As the term would suggest, muscular buyers use their economic power over the supplier, not only to use them, but to use them up and discard them. Power extracts value from the supplier, but doesn't provide an environment where value can be fostered and created. According to Williamson, power is a trap that is both "myopic and inefficient."
Organizations that use their "muscle" to gain an advantage over suppliers may have a short-term win, but they will lose in the long term. This myopic trap can be seen all around it. It serves as the basis for the Kraljik model, A.T. Kearney’s Purchasing Chessboard and even the theme of most negotiation books — such as Karrass’s “The Negotiation Game”. While this approach can work in some instances, it is incomplete and unsustainable. Companies will ultimately face higher market costs and transaction costs from switching or transitioning suppliers, or at a minimum from suppliers being forced to use conventional negotiations to put in myopic and costly contractual provisions and behaviors that simply drive up hidden costs.
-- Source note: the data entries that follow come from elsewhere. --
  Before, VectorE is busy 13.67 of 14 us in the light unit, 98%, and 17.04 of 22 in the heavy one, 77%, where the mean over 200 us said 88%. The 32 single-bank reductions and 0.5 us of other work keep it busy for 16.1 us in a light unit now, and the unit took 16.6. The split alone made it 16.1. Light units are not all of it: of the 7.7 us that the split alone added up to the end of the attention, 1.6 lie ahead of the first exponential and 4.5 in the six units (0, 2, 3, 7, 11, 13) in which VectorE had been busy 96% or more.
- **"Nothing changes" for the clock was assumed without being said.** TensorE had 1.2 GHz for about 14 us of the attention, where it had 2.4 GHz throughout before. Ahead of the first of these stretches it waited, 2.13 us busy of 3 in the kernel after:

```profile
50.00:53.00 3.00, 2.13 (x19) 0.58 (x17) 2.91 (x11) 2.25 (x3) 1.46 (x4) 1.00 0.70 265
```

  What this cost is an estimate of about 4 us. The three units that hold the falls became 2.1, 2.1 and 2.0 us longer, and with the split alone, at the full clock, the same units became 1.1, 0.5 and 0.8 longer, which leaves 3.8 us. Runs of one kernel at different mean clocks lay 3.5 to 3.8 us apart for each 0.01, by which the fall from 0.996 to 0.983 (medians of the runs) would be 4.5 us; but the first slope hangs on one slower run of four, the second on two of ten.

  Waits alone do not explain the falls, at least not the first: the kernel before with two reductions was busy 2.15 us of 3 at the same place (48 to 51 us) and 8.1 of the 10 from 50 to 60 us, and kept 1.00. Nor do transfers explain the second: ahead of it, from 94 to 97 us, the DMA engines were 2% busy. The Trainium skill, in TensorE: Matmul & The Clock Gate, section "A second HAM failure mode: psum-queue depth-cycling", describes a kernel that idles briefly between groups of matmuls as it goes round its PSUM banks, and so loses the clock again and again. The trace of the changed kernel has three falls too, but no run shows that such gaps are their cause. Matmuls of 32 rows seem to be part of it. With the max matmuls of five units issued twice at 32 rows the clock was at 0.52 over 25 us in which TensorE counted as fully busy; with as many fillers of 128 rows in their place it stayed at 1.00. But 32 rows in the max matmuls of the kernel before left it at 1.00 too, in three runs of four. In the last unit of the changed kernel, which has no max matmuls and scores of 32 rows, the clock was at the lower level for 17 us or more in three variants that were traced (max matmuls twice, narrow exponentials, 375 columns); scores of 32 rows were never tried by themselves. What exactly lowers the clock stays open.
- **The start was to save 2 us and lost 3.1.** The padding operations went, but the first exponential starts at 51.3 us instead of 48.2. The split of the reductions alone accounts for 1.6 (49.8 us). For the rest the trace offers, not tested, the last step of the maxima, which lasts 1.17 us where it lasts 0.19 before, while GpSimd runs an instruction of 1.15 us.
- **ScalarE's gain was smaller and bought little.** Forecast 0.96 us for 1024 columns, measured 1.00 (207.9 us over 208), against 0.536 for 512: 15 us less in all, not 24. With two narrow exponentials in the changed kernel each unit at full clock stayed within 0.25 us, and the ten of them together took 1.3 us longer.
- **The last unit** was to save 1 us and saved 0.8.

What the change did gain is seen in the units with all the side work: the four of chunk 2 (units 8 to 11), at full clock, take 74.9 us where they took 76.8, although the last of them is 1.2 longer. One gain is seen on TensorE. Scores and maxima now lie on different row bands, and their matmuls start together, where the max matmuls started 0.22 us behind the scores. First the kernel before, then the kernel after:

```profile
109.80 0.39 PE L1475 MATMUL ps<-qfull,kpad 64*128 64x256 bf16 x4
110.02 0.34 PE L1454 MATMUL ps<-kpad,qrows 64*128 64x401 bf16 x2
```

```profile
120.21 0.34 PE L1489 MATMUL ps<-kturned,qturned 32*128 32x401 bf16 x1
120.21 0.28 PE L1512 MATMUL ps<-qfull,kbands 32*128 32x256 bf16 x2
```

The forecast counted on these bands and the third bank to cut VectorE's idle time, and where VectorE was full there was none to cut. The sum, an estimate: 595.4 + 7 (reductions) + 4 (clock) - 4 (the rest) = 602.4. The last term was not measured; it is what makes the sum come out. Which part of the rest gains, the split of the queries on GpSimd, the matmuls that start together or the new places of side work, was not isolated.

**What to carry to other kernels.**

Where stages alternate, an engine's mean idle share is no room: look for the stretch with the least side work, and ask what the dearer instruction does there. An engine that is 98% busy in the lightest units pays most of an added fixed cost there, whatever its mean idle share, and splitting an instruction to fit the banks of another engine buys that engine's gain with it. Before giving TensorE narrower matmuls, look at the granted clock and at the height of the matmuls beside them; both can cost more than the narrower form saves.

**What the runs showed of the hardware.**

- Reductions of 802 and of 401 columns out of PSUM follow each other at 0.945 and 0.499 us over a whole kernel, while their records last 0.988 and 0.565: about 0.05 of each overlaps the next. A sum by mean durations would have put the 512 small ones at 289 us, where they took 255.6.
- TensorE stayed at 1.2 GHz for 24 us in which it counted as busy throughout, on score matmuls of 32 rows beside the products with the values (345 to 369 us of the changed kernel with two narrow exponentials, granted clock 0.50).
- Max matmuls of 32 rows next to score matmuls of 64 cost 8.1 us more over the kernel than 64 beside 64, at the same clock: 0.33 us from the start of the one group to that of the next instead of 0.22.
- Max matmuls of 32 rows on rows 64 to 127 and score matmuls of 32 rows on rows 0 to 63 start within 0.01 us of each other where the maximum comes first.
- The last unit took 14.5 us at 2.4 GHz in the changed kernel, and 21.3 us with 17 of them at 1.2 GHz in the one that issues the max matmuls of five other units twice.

From the bullied suppliers’ perspective, it is logical to devise covert actions to protect themselves and receive additional compensation.
There is a better way, and that is to enter negotiations with what Williamson refers to as a credible approach. The focus is insistence of clarity of expected results and accountability. The credible style results in fairness to both parties and a challenge to unlock inefficiencies instead of simply looking for an individual win.
A credible, collaborative approach will require a significant change in how we view and treat suppliers. It will require more open discussions, understanding mutual limitations and rewards, and trust.
Does it work? Professor Willcocks of the London School of Economics studied and contrasted power-based and trust-based outsourcing contracts. After looking at over 1,200 organizations he found that trust-based relationships had a 40-percent cost savings advantage over power-based contracts. Our own research continually finds buyers and suppliers not only saving money, but creating new products or opportunities. Using a credible approach, one of our students reported how they helped a supplier develop a new leasing product. This resulted in his firm saving 25 percent on their current equipment lease, and removing approximately $3m in end-of-lease costs. The student then introduced the supplier to a potential client — and ended up with a sale three to four times larger than the student’s. It was successful because, in their own words, “both firms were committed to helping each other achieve success as much as they were focused on their own internal success.”
The Outlook
In their book The Procurement Value Proposition, Handfield and Chick challenge short-term, cost-focused approaches to procurement and emphasized the importance of value-based approaches. Getting to consider value means reconsidering the path that will get you there. Reliance on power alone is insufficient in an age of collaboration. Suppliers and buyers have to find new and better ways to harness their power in the new economy. Sometimes you have to power down to create value.